NVIDIA GPUs are not binary compatible between major compute capability versions. That is, cubin code compiled for compute capability 8.6 will not load on GPUs of compute capability 9.0.

When discussing binary code, the binary code is often referred to as having a version such as sm_86 in the above example. This is the same as saying the binary was built for compute capability 8.6. This shorthand is often used because it is how a developer specifies this binary build target to the NVIDIA CUDA compiler, nvcc.

Note

Binary compatibility is promised only for binaries created by NVIDIA tools such as nvcc. Manual editing or generating binary code for NVIDIA GPUs is not supported. Compatibility promises are invalidated if binaries are modified in any way.

1.3.4.2. PTX Compatibility#

GPU code can be stored in executables in binary or PTX form, which is covered in Cubins and Fatbins. When an application stores the PTX version of GPU code, that PTX can be JIT compiled at application runtime for any compute capability equal or higher to the compute capability of the PTX code. For example, if an application contains PTX for compute_80, that PTX code can be JIT compiled to later SM versions, such as sm_120 at application runtime. This enables forward compatibility with future GPUs without the need to rebuild applications or libraries.

1.3.4.3. Just-in-Time Compilation#

PTX code loaded by an application at runtime is compiled to binary code by the device driver. This is called just-in-time (JIT) compilation. Just-in-time compilation increases application load time, but allows the application to benefit from any new compiler improvements coming with each new device driver. It also enables applications to run on devices that did not exist at the time the application was compiled.
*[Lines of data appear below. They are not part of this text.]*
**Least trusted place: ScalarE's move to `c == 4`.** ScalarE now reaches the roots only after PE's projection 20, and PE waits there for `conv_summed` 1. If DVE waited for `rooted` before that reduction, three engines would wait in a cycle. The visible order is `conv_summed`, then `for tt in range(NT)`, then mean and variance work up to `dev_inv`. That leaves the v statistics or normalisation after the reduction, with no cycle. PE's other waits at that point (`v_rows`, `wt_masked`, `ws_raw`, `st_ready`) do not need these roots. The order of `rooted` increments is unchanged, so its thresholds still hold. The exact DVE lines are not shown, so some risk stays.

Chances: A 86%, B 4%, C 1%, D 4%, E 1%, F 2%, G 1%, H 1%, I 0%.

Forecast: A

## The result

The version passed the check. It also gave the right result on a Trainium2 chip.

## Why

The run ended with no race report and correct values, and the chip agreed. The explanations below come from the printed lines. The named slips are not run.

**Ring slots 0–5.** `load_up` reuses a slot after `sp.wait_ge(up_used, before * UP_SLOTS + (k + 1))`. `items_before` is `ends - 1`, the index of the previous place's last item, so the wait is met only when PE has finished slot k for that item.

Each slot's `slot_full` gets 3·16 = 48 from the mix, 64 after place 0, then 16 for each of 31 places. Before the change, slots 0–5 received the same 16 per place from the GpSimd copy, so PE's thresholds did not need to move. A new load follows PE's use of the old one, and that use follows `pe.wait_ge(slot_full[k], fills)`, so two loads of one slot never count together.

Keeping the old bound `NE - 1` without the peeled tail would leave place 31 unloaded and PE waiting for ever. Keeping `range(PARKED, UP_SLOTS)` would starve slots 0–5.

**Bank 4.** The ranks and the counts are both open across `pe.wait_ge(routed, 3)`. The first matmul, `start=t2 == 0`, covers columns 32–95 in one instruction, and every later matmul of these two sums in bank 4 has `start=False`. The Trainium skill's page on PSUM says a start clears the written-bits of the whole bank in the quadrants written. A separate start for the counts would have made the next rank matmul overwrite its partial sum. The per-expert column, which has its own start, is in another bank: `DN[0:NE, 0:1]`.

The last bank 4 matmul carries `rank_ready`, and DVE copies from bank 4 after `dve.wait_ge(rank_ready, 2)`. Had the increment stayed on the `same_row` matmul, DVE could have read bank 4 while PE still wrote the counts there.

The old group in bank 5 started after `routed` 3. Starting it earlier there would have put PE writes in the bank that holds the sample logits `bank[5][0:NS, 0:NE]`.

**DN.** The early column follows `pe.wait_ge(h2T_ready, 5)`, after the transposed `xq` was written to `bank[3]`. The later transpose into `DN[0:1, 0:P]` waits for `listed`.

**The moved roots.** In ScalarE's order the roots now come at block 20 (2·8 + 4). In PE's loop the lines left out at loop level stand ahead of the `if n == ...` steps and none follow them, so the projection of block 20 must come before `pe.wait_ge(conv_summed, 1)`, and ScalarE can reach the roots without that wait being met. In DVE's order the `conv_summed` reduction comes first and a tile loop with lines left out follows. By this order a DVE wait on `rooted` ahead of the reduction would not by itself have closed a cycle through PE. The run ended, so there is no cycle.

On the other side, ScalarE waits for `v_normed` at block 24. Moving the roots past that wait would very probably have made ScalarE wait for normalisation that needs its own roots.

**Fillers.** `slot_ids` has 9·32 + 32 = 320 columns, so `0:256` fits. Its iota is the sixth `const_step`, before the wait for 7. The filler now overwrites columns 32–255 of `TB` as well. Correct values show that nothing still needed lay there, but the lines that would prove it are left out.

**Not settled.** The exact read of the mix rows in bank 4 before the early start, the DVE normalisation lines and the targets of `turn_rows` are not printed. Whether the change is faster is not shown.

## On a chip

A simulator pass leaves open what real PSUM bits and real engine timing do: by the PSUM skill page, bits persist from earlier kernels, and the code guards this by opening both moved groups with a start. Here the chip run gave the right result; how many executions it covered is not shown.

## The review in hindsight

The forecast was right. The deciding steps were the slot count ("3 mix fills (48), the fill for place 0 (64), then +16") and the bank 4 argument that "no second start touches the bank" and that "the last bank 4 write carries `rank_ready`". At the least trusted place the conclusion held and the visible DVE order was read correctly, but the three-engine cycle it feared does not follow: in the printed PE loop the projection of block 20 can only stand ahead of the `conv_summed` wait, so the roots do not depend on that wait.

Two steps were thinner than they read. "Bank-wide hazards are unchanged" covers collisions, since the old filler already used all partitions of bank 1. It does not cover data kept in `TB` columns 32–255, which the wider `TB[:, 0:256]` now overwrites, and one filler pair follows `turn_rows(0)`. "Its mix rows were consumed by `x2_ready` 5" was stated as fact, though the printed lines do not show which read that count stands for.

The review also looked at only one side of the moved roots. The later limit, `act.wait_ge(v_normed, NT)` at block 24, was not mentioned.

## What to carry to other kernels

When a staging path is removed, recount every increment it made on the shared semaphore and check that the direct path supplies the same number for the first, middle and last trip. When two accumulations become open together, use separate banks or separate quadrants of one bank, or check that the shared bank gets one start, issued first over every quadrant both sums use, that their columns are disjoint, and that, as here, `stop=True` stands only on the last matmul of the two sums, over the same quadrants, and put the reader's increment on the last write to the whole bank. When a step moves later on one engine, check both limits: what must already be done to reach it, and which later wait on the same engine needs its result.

When the device driver just-in-time compiles PTX code for an application, it automatically caches a copy of the generated binary code in order to avoid repeating the compilation in subsequent invocations of the application. The cache - called the compute cache - is automatically invalidated when the device driver is upgraded, so that applications can benefit from the improvements in the new just-in-time compiler built into the device driver.

How and when PTX is JIT compiled at runtime has been relaxed since the earliest versions of CUDA, allowing more flexibility for when and if to JIT compile some or all kernels. The section Lazy Loading describes the available options and how to control JIT behavior. There are also a few environment variables which control just-in-time compilation behavior, as described in CUDA Environment Variables.

As an alternative to using nvcc to compile CUDA C++ device code, NVRTC can be used to compile CUDA C++ device code to PTX at runtime. NVRTC is a runtime compilation library for CUDA C++; more information can be found in the NVRTC User guide.